Evaluation reliability. Work quality is scored by an LLM (GPT-5.2), which introduces the question of how reliable and consistent automated evaluation is across 44 different professional domains. The project uses category-specific rubrics, but LLM-as-judge approaches have known biases.
Economic realism. The payment formula is grounded in real BLS wage data, but the simulation is still synthetic. Agents aren't competing in real labor markets, interacting with real clients, or dealing with revisions and feedback loops. The benchmark measures potential economic value, not actual market performance.

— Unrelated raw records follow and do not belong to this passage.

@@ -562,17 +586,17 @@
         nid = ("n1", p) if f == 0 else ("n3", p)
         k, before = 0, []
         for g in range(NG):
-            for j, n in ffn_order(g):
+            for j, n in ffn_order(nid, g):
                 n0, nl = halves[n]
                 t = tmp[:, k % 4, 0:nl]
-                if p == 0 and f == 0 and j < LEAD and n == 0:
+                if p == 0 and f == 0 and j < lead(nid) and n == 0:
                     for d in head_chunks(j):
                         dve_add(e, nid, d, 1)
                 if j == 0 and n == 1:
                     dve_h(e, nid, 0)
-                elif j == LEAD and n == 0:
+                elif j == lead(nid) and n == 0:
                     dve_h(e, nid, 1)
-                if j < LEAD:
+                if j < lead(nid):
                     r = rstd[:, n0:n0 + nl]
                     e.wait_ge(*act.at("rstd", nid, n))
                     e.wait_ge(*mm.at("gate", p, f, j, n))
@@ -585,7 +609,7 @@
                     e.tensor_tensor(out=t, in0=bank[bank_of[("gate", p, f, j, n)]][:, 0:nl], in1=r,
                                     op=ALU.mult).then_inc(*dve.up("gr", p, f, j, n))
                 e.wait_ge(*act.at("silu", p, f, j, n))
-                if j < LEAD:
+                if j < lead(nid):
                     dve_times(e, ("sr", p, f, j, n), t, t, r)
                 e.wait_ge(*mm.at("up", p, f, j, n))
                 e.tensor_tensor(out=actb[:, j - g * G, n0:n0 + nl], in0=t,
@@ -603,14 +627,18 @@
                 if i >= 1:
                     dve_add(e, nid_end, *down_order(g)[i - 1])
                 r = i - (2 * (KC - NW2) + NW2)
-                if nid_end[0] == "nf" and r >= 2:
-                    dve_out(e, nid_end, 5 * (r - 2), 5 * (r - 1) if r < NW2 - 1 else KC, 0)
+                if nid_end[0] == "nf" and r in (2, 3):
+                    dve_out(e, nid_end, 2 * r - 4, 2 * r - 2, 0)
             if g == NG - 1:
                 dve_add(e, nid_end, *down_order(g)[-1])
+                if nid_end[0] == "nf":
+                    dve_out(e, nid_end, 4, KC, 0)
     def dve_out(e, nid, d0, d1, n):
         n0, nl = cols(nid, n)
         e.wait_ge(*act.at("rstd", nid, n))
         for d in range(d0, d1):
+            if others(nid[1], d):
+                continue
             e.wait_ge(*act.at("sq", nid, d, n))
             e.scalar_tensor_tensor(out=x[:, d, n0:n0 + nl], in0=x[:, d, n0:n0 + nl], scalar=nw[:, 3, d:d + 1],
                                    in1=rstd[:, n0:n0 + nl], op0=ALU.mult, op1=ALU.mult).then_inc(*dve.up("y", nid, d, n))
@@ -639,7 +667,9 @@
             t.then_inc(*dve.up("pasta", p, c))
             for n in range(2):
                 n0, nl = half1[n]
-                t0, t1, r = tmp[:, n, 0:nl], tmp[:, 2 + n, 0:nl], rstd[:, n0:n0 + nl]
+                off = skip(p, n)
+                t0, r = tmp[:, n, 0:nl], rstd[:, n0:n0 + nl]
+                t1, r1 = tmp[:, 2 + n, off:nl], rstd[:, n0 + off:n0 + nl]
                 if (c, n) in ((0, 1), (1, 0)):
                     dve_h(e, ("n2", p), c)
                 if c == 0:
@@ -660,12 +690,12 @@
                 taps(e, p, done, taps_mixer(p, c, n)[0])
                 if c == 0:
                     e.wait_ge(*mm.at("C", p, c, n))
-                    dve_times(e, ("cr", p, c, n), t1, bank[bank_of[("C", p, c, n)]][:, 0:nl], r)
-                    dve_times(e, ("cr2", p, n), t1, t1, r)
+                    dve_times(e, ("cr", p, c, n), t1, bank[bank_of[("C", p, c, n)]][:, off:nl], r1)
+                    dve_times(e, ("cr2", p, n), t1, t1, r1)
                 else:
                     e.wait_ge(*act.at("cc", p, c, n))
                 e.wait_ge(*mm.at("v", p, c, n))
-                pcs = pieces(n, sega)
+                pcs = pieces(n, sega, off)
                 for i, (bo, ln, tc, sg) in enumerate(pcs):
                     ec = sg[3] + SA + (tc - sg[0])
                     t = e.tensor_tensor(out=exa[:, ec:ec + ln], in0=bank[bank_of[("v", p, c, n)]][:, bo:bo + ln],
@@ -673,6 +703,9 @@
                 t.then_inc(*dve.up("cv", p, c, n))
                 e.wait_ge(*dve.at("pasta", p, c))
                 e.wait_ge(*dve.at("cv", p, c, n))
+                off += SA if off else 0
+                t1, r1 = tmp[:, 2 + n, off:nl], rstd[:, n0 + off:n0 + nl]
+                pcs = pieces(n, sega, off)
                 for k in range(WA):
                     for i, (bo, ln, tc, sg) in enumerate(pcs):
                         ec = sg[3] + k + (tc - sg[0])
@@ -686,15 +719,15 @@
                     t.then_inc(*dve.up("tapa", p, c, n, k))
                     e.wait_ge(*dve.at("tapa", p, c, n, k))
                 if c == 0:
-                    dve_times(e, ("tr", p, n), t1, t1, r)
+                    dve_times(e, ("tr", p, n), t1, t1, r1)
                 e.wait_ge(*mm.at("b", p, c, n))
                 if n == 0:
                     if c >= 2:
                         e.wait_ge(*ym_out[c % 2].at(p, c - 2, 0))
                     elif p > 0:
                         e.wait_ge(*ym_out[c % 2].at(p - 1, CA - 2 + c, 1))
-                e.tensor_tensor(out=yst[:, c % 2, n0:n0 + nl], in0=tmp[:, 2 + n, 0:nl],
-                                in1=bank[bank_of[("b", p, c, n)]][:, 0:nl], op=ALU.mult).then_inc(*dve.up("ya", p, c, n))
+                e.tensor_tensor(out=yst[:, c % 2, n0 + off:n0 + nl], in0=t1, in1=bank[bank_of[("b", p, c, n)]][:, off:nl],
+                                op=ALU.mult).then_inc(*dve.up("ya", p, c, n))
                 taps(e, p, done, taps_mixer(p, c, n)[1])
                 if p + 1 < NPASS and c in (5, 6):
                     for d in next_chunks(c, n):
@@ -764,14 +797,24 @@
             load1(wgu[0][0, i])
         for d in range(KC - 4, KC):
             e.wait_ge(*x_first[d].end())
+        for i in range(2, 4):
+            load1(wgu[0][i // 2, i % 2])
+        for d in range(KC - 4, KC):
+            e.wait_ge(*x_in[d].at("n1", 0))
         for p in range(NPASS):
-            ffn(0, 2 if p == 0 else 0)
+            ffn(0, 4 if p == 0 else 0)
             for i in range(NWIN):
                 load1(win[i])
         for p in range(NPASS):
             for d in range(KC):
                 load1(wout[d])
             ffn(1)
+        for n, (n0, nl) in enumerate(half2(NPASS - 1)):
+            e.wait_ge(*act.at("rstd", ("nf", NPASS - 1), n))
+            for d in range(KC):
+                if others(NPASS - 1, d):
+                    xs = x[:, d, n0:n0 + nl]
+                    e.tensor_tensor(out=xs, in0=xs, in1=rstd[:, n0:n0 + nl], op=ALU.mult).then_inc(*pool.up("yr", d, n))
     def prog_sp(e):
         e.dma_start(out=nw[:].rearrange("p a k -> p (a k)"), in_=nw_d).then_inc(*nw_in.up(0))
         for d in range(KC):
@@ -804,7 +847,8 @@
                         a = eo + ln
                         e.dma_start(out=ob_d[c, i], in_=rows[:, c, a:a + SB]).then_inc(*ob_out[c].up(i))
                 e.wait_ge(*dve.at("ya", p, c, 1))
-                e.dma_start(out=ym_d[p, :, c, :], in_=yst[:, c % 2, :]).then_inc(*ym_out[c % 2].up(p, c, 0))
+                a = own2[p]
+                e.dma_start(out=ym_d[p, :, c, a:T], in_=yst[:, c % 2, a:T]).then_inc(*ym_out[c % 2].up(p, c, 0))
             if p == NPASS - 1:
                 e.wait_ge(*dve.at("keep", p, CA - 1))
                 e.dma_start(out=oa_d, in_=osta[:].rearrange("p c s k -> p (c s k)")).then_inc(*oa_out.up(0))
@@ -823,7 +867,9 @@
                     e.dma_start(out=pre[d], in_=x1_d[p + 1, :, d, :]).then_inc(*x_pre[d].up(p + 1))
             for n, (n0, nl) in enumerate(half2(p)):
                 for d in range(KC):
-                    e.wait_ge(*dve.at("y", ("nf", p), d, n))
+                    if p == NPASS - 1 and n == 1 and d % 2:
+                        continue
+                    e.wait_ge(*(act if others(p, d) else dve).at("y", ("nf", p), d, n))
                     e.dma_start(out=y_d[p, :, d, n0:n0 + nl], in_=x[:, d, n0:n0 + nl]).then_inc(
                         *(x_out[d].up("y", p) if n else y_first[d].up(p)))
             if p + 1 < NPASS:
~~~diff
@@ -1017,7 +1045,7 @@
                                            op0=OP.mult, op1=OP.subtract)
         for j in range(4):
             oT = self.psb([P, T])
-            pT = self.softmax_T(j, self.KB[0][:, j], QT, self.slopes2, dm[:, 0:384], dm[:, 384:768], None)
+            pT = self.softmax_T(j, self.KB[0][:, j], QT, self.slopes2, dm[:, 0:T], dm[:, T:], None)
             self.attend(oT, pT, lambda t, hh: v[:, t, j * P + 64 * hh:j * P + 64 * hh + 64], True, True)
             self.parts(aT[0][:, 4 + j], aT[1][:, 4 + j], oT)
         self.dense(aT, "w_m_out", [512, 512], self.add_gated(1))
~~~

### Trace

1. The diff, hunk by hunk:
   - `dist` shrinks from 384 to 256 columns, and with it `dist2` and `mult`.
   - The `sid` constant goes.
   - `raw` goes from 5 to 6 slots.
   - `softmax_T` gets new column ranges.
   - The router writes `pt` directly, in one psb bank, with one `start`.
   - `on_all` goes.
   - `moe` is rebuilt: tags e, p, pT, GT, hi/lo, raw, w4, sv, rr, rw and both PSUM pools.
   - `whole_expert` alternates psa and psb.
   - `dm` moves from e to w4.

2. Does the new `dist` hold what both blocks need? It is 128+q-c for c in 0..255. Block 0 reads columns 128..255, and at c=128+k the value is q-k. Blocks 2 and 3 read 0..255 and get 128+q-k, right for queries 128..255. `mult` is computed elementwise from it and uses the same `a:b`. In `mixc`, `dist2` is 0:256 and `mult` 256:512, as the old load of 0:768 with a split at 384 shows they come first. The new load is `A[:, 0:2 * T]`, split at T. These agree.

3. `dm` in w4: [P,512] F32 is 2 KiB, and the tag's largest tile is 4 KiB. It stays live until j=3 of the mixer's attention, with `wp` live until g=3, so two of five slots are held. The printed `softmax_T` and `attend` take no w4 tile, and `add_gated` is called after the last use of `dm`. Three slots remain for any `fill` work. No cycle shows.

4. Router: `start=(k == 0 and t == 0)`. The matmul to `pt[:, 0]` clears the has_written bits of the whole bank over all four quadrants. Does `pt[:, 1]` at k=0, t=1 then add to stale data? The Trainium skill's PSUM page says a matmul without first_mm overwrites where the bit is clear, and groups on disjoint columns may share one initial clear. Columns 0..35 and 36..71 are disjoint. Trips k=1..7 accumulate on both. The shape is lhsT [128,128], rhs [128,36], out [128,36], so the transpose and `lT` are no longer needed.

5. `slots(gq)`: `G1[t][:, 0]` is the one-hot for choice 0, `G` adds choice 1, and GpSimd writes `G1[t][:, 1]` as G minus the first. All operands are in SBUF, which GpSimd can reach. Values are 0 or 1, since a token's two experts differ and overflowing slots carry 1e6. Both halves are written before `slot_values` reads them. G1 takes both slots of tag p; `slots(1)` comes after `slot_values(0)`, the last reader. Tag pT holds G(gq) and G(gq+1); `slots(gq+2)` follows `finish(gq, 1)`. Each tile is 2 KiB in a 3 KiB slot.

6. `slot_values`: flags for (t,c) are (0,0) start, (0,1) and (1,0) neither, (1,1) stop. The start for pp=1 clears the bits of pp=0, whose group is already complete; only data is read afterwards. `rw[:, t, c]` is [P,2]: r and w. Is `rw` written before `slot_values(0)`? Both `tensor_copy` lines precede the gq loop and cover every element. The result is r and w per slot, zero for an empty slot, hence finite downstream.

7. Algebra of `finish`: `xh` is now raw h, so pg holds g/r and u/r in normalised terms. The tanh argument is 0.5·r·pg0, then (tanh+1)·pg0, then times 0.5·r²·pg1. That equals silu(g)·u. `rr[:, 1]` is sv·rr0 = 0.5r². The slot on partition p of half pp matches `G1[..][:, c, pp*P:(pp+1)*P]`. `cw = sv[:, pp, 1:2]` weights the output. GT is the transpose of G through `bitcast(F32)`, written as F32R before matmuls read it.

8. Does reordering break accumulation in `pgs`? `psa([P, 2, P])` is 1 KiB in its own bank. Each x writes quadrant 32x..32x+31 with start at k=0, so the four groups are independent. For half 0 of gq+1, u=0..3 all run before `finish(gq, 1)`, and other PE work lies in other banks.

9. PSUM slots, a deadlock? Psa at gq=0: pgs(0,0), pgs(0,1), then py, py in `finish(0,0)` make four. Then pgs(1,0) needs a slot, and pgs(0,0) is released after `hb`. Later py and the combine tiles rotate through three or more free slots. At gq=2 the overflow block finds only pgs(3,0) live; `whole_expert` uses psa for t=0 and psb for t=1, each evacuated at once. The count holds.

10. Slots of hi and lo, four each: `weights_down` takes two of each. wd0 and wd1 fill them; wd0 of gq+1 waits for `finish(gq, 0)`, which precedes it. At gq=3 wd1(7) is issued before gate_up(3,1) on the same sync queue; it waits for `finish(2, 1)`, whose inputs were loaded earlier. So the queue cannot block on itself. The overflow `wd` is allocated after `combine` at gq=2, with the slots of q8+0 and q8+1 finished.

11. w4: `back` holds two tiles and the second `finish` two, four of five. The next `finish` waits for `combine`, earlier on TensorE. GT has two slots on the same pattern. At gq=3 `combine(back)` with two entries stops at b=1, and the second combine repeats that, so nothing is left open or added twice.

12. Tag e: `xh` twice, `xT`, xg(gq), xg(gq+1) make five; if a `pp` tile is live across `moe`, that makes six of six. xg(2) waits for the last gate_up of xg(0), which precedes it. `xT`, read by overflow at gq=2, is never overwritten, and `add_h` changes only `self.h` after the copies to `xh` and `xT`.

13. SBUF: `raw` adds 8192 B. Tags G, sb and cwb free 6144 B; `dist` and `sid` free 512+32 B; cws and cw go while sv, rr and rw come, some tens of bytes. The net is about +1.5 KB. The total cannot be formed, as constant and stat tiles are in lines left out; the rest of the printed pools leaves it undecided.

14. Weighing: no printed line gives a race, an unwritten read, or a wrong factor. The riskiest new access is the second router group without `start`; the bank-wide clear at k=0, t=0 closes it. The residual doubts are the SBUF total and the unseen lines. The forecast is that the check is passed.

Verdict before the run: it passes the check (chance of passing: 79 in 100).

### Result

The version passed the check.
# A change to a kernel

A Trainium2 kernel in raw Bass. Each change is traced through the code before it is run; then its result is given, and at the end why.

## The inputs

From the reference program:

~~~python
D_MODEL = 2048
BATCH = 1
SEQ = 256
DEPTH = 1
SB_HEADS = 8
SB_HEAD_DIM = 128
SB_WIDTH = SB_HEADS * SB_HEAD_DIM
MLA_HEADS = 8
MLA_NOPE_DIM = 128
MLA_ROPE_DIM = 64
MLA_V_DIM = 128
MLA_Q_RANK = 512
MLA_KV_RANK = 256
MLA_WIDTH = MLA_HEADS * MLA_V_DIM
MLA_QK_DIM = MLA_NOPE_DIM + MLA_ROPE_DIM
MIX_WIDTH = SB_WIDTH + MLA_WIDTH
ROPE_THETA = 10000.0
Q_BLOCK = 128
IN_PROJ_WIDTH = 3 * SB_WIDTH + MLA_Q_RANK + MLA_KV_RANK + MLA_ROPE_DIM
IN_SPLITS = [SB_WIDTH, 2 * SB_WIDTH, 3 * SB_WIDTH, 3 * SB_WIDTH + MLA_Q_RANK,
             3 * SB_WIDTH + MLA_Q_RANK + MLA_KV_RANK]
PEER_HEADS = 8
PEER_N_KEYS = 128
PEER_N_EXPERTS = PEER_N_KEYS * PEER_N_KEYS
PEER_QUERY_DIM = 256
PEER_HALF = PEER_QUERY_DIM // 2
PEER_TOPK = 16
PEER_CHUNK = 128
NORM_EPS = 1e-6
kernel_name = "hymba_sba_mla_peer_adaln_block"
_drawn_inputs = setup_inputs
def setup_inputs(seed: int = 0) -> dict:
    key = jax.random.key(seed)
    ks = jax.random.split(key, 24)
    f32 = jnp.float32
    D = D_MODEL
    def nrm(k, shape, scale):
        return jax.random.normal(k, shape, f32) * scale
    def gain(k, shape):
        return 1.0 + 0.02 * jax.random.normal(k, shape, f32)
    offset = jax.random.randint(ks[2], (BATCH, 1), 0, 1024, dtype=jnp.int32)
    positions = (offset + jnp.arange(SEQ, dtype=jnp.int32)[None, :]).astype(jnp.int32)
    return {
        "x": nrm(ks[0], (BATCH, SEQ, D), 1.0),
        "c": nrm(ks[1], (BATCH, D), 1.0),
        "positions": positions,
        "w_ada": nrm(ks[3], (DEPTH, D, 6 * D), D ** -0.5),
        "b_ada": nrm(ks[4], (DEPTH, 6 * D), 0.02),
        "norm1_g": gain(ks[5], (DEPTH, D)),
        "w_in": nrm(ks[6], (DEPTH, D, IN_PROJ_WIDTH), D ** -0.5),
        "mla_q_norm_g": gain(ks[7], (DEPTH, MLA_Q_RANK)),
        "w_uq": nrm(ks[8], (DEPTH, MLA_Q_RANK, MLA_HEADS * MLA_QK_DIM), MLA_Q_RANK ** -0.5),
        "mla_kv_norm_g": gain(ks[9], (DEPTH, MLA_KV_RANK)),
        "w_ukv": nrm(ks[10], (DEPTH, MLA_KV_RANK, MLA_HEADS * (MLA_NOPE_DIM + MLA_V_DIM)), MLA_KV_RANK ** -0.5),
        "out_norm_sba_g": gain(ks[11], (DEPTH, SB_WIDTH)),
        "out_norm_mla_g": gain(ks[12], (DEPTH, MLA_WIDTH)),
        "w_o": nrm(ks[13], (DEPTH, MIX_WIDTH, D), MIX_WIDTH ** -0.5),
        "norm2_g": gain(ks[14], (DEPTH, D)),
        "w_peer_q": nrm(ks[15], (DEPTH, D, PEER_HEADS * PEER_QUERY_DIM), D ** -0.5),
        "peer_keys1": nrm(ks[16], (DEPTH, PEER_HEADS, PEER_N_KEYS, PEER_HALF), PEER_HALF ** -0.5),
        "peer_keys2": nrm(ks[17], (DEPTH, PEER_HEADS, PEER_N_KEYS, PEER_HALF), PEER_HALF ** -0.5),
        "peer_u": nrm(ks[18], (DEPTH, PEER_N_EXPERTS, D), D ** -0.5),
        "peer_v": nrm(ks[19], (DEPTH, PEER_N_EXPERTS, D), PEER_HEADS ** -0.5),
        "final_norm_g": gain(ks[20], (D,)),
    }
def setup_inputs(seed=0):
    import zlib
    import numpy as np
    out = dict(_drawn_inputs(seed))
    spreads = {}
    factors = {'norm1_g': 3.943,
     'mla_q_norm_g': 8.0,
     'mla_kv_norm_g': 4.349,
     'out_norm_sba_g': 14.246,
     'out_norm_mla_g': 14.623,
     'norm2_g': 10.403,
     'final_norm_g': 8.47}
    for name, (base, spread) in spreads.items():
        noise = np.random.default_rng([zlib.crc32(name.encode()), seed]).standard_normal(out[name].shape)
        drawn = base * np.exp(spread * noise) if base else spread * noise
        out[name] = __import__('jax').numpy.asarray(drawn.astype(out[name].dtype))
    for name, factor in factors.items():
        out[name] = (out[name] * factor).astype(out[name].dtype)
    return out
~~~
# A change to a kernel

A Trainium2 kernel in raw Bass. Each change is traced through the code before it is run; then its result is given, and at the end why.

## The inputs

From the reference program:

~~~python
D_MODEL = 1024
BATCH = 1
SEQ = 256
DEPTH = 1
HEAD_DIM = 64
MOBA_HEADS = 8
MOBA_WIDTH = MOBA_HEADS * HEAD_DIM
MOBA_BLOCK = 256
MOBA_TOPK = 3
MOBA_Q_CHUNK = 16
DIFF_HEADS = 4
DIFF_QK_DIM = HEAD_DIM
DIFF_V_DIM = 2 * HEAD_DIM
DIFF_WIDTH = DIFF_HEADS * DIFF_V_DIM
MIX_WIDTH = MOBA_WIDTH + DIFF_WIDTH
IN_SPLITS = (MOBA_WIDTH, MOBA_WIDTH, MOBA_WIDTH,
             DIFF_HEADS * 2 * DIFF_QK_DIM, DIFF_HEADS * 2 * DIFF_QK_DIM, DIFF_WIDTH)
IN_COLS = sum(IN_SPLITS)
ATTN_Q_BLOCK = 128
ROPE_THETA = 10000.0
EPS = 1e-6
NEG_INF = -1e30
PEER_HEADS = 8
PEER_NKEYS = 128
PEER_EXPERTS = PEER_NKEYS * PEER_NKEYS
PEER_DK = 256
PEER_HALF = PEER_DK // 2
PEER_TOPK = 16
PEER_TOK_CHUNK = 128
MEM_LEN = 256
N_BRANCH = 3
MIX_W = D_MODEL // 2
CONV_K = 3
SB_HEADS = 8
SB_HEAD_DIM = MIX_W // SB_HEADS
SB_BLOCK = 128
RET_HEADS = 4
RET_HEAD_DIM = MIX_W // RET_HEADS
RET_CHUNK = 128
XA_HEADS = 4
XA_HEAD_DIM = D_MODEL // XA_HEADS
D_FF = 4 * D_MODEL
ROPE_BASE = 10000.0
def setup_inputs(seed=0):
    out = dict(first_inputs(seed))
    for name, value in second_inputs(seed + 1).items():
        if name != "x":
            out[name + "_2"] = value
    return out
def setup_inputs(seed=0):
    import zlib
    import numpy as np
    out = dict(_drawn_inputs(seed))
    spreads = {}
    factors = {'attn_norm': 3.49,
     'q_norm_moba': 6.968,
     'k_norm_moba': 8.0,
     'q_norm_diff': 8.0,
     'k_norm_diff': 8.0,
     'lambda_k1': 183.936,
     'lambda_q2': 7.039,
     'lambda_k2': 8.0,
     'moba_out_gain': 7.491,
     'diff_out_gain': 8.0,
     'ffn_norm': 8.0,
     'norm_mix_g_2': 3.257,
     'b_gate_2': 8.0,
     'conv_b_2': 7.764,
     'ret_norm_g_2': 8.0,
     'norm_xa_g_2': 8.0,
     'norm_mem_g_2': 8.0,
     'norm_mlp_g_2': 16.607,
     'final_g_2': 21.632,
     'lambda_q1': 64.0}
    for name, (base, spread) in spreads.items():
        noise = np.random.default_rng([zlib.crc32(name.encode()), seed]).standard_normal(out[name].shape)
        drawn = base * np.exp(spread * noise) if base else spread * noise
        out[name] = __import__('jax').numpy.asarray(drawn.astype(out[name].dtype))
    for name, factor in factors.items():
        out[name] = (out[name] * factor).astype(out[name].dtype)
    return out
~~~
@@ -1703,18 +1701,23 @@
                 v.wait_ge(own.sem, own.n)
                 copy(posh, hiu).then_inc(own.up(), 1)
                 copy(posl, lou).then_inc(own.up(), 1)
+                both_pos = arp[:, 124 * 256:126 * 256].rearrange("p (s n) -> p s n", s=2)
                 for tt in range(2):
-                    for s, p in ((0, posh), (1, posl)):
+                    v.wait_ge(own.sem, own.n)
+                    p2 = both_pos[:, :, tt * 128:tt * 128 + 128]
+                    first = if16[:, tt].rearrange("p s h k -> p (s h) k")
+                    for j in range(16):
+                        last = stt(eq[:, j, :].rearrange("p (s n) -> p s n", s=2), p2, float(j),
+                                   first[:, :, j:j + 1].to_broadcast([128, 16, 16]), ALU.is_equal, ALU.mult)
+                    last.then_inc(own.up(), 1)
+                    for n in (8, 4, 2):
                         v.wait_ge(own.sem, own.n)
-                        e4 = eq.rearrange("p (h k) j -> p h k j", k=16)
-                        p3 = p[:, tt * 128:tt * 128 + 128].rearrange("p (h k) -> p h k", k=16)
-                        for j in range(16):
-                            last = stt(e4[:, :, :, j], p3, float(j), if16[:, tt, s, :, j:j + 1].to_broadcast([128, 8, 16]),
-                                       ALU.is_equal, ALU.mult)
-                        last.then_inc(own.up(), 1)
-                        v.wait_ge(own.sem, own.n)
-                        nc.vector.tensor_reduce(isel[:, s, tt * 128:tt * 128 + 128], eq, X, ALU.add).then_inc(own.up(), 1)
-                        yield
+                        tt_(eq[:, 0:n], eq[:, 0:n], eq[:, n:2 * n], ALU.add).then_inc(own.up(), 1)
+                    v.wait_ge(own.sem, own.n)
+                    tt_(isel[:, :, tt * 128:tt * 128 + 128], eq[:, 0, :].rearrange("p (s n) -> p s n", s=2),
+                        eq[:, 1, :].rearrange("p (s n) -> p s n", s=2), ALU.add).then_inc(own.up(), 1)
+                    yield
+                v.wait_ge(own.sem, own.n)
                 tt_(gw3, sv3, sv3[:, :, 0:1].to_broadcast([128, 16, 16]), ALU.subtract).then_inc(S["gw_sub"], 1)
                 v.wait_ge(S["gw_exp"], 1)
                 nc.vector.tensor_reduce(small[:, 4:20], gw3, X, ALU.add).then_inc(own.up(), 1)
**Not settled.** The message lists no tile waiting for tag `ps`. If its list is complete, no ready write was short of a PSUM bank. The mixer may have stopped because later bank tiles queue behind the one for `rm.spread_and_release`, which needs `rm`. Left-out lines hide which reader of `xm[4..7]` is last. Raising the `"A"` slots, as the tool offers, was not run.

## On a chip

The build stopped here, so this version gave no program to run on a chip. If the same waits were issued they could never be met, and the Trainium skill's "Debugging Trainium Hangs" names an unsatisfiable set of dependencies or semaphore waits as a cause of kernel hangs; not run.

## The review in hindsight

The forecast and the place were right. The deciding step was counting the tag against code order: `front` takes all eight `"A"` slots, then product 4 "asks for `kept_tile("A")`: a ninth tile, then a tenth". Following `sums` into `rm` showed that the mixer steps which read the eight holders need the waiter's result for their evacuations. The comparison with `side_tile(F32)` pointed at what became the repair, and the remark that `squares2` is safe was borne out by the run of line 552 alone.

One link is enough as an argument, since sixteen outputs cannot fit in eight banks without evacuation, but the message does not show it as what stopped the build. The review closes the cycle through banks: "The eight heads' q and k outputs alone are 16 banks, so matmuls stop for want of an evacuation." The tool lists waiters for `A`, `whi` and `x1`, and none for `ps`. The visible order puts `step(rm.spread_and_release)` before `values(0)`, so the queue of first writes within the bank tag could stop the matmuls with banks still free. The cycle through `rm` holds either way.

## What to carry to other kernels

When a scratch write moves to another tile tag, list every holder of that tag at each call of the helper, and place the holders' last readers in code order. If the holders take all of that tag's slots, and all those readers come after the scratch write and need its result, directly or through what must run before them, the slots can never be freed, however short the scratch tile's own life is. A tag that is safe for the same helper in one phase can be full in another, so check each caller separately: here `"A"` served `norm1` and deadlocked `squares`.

The $10K headline. The claim that AI coworkers earned $10K in 7 hours represents the best-performing model under optimal conditions. Real-world performance, cost structures, and task complexity would vary significantly.
// Bottom Line
ClawWork introduces a genuinely novel approach to AI benchmarking. Instead of asking "can this model pass an exam," it asks "can this model sustain itself economically by doing real work." The survival pressure, the work-vs-learn trade-off, and the multi-model competitive arena make it more interesting than most benchmark frameworks. The GDPVal dataset grounds the tasks in real occupational value, and the live dashboard makes the results tangible and watchable.
For AI researchers, the framework offers a new evaluation dimension. For the broader community, it's a fascinating experiment in what happens when you force AI agents to operate under genuine economic constraints. With 1.4k stars in its first day and growing, it's clearly struck a chord.